Questions fréquentes

Qu'est-ce qu'une maladie professionnelle ?
Une maladie professionnelle est une pathologie contractée en raison de l'exercice d'une activité professionnelle, reconnue par la CPAM sous certaines conditions.
Comment contester un taux d'incapacité permanente partielle ?
Pour contester un taux d'IPP, il faut saisir la Commission médicale de recours amiable (CMRA) et, en cas de rejet, le tribunal compétent.
Quels sont les délais pour contester une décision de la CPAM ?
Les délais pour contester une décision de la CPAM sont généralement de deux mois à compter de la notification de la décision.

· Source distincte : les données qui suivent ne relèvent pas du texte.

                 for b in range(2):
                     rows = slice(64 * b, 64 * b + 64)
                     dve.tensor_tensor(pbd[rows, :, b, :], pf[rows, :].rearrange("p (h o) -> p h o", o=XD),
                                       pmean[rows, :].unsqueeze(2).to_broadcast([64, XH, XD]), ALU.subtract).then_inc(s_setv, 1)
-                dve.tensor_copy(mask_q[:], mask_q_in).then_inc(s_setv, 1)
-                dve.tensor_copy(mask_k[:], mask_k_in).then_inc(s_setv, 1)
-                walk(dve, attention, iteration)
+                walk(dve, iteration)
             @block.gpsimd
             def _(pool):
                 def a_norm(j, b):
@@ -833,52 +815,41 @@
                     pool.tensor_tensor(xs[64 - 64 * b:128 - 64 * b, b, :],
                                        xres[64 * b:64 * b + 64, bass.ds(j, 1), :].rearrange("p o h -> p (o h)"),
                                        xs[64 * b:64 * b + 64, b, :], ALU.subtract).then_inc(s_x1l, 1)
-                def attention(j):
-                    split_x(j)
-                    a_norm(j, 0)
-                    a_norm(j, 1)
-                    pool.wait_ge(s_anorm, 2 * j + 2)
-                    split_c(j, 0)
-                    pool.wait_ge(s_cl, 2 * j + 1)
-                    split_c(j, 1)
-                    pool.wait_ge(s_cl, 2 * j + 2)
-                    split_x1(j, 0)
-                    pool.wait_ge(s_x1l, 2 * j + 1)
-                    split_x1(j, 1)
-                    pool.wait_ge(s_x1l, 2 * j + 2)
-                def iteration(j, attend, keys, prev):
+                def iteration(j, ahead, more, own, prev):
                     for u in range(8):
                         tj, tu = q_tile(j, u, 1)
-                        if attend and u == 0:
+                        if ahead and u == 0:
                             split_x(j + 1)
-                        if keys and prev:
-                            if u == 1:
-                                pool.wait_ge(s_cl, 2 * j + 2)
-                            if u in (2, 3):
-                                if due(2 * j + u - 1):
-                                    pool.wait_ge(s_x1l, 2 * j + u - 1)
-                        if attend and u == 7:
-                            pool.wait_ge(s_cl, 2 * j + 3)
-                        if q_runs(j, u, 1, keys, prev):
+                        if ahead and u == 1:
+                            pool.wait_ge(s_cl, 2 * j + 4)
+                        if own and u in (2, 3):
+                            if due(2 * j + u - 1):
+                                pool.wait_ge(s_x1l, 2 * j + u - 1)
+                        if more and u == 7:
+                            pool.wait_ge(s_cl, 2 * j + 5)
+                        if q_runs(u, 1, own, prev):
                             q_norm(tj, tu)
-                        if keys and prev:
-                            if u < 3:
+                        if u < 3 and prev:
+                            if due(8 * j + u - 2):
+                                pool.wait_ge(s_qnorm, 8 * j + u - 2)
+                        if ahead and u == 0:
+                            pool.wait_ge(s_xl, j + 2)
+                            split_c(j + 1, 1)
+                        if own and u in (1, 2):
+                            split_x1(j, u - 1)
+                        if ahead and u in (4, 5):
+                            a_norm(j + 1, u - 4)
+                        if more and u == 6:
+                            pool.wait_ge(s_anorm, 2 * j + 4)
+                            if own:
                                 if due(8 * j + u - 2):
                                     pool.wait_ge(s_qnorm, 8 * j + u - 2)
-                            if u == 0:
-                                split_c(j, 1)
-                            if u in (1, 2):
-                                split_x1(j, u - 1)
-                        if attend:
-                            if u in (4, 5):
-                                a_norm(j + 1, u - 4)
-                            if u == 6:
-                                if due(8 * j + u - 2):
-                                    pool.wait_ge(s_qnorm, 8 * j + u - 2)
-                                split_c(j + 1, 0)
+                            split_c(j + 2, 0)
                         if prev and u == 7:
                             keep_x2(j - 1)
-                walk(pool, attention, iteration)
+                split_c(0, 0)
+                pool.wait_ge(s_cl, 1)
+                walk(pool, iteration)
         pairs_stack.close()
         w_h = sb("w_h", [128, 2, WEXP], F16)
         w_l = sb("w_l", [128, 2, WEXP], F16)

Quels documents dois-je fournir pour contester un taux d'IPP ?
Il est nécessaire de fournir des certificats médicaux, des rapports médicaux et tout document justifiant de l'impact de la maladie sur la capacité de travail.
Quel est le rôle de la Commission médicale de recours amiable ?
La CMRA examine les contestations relatives aux décisions de la CPAM concernant les maladies professionnelles et les taux d'incapacité.
Comment se déroule une audience de contestation devant le tribunal ?
L'audience de contestation permet aux parties de présenter leurs arguments et preuves, après quoi le tribunal rendra sa décision sur la contestation.